Junmai • Pure Rice Sake
Yamahai • Traditional yeast starter method
Muroka • No charcoal filtration
Nama • Unpasteurised
Genshu • Undiluted
Nigori • Cloudy
Polish rate: 70%
The rice for this sake is grown organically by Oku-san himself (look out for the logo that looks like a house) and has been made at the brewery for the last 25 years. The Mizore Moyo is unique as it is produced by reserving 1/3rd of the Moromi (fermenting liquid) which is then mixed back into the already pressed liquid. This results in a sake with a large amount of very fine sediment and often produces a little gas on opening.
What you can expect:
A fresh ferment character with melon fruit, pear, fennel and a great lingering acidity. The sake is alive and has been fermenting in the bottle, so keep it chilled and open slowly (it is lightly fizzy).

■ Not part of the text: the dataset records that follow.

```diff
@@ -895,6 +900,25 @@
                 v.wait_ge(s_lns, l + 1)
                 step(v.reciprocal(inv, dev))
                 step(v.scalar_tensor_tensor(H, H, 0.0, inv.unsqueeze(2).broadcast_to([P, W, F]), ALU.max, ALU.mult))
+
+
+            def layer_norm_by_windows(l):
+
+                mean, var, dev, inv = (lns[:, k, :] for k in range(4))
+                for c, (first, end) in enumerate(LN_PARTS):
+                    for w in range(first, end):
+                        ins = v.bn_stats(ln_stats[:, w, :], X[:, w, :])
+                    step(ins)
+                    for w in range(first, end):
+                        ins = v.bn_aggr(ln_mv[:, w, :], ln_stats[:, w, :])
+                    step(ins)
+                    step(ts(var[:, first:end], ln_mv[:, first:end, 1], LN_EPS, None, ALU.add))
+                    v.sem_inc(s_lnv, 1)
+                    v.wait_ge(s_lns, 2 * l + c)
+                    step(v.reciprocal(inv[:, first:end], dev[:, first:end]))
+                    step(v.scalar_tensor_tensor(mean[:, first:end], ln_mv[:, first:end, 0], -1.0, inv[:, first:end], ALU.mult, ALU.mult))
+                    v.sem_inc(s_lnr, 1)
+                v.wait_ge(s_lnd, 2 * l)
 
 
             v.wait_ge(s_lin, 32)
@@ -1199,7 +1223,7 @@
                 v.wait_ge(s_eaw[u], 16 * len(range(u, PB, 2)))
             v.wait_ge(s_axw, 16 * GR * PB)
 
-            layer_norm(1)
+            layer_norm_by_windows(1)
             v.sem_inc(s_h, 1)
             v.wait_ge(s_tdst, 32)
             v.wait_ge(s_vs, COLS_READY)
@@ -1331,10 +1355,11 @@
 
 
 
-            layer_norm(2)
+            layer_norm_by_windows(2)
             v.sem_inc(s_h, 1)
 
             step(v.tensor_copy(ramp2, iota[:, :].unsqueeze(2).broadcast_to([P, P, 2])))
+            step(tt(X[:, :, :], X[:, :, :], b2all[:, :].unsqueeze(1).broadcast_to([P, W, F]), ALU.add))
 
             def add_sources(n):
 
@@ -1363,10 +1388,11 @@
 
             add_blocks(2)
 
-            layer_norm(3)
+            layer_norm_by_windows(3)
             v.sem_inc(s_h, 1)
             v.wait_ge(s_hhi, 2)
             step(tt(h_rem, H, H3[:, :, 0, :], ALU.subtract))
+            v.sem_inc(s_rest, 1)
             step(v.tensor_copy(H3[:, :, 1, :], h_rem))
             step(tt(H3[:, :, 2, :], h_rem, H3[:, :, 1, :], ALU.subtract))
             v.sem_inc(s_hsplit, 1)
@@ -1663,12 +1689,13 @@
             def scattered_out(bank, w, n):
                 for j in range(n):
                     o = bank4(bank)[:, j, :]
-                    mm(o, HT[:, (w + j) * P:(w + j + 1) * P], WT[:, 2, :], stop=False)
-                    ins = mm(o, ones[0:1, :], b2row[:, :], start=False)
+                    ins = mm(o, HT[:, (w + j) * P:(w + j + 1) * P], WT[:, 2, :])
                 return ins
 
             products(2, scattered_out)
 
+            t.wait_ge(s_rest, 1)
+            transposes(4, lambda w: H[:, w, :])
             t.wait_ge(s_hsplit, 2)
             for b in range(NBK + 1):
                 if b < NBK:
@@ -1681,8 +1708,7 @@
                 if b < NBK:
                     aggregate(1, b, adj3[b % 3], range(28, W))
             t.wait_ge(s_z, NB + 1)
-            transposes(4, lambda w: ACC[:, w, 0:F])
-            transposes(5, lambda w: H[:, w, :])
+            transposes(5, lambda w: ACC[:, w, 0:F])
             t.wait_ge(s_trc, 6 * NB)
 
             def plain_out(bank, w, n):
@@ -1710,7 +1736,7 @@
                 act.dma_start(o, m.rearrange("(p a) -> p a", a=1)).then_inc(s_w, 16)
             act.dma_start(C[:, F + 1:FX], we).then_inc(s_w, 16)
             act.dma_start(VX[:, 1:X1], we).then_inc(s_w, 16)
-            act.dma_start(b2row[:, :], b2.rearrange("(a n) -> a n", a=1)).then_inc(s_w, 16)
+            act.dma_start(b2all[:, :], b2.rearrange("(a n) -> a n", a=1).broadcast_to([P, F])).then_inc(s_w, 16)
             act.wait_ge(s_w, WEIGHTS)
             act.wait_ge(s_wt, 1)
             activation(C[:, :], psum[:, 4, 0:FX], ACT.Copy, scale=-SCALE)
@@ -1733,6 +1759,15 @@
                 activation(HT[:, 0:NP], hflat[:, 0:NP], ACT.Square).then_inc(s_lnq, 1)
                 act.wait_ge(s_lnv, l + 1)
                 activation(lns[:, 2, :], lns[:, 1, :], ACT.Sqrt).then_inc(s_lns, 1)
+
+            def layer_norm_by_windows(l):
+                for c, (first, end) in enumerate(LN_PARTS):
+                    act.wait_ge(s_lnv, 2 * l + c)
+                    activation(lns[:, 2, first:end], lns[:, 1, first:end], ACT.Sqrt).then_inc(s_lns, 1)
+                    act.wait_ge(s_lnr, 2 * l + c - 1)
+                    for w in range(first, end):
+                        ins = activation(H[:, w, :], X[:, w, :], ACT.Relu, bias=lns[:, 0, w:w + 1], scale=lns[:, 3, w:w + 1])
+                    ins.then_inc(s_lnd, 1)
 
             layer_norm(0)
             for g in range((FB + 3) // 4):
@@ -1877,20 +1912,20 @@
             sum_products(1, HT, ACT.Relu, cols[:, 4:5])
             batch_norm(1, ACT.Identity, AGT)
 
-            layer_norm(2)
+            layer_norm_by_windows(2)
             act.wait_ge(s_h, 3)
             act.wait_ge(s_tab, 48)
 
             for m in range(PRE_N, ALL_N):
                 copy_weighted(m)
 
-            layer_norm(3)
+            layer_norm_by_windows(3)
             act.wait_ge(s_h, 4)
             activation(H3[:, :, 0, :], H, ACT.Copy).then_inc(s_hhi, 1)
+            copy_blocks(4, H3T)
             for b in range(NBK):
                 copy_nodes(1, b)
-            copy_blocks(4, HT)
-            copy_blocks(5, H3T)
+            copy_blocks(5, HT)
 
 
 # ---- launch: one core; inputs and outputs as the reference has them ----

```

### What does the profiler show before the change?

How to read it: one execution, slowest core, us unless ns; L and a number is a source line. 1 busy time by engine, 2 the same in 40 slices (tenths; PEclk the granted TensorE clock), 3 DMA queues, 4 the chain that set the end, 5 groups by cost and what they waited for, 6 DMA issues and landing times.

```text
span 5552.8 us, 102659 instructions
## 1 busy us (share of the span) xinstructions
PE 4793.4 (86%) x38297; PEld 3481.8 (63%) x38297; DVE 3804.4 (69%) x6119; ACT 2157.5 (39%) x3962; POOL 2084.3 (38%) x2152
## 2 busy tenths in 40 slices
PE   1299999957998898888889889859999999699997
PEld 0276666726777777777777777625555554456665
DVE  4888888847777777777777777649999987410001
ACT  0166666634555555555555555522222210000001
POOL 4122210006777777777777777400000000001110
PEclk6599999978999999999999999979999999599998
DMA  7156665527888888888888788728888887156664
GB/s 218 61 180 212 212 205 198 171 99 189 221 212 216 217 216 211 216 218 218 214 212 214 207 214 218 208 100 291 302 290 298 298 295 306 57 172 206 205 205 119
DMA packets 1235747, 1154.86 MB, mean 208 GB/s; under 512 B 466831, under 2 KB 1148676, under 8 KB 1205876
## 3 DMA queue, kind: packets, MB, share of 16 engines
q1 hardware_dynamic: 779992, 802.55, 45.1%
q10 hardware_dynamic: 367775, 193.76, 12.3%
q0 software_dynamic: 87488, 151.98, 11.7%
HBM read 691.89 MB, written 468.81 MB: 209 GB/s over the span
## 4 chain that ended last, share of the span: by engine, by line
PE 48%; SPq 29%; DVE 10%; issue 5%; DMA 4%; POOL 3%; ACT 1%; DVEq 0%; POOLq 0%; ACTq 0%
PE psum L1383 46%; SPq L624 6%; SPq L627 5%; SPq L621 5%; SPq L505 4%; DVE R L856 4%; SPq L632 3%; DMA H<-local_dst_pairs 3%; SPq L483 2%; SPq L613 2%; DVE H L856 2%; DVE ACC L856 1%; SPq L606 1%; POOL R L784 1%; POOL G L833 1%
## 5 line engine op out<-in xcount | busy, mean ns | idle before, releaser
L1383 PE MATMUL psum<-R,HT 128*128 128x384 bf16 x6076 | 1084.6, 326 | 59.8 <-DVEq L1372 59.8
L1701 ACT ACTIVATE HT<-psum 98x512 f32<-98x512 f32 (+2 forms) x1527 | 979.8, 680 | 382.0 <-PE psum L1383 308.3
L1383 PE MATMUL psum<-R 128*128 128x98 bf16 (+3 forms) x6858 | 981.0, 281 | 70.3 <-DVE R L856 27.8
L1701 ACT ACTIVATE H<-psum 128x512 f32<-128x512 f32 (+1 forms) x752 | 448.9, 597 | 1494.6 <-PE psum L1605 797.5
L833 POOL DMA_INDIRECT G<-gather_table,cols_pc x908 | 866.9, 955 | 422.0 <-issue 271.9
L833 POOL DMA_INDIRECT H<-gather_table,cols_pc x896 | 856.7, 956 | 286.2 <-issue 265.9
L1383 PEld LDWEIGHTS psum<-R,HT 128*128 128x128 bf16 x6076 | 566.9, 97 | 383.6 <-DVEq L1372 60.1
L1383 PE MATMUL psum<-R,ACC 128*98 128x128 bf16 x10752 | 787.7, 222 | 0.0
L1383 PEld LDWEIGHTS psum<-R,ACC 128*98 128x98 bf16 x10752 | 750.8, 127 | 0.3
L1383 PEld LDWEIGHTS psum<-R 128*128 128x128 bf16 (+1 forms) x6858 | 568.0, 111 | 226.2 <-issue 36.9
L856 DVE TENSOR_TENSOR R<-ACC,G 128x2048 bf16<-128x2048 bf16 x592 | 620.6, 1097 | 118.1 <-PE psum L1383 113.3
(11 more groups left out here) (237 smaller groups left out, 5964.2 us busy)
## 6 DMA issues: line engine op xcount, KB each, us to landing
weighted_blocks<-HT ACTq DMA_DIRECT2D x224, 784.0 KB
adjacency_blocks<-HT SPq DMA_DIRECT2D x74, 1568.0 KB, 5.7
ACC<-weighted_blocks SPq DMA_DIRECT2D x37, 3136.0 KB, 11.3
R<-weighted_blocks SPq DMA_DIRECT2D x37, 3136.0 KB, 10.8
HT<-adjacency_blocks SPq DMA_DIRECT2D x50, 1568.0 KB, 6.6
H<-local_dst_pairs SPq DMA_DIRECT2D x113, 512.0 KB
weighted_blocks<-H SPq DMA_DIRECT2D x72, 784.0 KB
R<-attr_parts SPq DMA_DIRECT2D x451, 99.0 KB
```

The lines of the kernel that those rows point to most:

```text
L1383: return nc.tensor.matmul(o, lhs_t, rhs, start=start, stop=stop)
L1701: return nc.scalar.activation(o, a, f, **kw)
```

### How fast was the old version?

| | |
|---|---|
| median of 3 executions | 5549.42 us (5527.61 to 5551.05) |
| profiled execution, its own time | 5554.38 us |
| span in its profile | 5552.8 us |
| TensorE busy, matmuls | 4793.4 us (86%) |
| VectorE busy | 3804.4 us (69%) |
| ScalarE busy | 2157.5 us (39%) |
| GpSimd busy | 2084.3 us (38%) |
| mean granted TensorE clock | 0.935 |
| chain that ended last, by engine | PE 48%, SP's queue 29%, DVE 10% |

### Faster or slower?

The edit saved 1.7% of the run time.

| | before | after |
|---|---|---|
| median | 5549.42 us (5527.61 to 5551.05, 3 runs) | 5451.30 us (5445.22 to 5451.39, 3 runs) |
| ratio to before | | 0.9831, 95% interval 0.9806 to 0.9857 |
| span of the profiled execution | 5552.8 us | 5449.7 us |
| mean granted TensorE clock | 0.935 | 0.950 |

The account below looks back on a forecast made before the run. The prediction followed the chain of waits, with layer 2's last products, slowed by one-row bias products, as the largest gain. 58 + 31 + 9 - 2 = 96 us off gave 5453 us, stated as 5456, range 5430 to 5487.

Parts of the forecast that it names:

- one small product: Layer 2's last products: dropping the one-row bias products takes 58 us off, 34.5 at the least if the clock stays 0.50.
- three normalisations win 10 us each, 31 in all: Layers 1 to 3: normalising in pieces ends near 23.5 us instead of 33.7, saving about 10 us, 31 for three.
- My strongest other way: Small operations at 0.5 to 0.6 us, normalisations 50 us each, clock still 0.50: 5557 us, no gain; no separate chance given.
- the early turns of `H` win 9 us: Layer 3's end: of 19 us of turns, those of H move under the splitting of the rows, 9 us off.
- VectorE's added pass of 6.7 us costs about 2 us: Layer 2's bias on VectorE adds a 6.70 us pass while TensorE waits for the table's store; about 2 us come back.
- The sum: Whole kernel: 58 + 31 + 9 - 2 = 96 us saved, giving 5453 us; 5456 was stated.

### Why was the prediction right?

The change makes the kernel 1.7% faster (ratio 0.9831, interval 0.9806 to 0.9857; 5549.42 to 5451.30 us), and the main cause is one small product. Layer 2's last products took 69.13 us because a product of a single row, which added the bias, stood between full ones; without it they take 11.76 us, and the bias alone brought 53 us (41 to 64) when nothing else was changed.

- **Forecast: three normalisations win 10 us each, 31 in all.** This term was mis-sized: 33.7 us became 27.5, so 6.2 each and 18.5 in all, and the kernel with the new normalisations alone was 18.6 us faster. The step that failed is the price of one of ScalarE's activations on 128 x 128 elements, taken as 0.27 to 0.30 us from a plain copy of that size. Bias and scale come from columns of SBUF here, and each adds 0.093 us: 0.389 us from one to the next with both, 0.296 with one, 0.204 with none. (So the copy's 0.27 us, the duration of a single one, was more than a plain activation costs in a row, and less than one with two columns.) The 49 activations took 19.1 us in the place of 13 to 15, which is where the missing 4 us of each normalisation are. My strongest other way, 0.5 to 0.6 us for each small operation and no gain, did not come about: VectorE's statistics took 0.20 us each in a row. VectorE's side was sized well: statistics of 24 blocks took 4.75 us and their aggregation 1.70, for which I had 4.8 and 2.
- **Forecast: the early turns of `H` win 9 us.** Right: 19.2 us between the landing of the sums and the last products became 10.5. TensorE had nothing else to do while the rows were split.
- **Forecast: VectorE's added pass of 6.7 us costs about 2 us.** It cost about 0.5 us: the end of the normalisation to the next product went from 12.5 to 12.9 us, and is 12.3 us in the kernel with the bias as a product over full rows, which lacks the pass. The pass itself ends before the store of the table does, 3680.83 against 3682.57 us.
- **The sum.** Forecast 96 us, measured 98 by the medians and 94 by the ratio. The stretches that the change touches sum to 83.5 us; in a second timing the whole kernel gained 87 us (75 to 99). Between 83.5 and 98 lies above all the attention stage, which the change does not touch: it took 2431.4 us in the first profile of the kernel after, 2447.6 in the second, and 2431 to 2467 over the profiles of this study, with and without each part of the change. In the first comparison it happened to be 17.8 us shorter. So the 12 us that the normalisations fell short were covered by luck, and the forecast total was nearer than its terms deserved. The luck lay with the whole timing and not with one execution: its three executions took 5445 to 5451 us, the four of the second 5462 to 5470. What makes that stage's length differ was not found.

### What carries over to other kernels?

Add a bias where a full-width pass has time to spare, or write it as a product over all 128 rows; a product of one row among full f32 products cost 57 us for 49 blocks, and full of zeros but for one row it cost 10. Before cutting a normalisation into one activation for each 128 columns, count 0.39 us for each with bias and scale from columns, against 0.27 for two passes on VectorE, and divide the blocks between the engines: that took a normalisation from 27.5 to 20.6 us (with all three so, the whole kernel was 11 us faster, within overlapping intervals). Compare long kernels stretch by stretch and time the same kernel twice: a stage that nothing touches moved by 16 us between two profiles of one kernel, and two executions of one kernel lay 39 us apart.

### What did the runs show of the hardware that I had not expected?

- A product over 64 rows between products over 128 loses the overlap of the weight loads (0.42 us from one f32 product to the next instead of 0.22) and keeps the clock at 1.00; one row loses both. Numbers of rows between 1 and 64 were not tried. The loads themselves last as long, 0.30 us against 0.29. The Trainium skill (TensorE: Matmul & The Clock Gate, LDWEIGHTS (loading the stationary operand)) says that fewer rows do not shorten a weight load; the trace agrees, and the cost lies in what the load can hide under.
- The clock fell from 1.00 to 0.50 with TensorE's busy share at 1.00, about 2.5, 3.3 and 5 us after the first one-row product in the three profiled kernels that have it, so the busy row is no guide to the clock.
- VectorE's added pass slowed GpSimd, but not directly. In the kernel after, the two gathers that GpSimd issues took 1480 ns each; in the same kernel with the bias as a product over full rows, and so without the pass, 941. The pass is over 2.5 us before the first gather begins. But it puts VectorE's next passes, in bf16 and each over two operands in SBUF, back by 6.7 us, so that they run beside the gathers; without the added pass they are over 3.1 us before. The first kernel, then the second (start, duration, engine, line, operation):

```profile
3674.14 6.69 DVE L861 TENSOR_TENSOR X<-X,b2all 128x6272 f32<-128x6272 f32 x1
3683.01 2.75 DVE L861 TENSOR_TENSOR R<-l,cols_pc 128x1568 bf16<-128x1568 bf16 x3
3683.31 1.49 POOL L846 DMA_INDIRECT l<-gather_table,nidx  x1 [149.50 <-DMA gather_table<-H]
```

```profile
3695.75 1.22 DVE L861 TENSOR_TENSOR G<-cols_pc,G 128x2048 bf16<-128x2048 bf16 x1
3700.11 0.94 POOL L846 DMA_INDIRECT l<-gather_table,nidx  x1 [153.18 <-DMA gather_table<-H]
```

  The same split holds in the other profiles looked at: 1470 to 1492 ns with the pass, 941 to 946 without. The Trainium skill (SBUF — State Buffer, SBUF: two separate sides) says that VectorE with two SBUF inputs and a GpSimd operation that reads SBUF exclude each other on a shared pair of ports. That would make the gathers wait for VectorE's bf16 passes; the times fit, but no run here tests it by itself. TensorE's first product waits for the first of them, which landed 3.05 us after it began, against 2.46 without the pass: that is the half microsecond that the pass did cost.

About Akishika Shuzo | Nose, Osaka Prefecture
Akishika Shuzo was founded in the town of Nose (No-say) in Osaka prefecture in 1886. When Hiroaki Oku took over his family brewery in 2009, he set a new production target: He wanted to slash it by 75 percent. Each year he gets closer to that goal, and Akishika sakes get rarer. His reasoning: he wants to use only the very best rice, and to be at the helm for every step of the process. He’s aiming for what he calls “ikkan-zukuri”, meaning production from seedling to sake.
Oku-san grows organic rice on 22 hectares of local land without the use of herbicide, pesticides and agricultural chemicals. He makes his own fertiliser by fermenting the byproducts of rice growing and sake brewing. He won’t use manure, he says, because you can’t be sure what the animals ate. The focus on organic isn’t just about health. When you avoid the nitrogen-based fertilisers you can grow a better, leaner grain, free of the impurities that can ruin a sake. The care put into the cultivation of rice shows in the sake, which are unfiltered to retain as much of the purity and umami of the rice as possible.
He has also invested in a milling machine. You don’t often see them in breweries of this size because they’re enormous beasts, they cost about the same as a Lamborghini Huracan, and it’s easy to outsource the milling. But it’s a price you pay if you want to be ikkan-zukuri.
Oko-san's sakes typically have layers upon layers of flavour and a moreish streak of acidity. Some are held back to develop for years until he believes they’re in perfect drinking condition. Sake from Akishika Shuzo have a cult status in Japan, so when Akishika does release sake, they sell out exceptionally quickly. We are lucky to get our hands on a few bottles.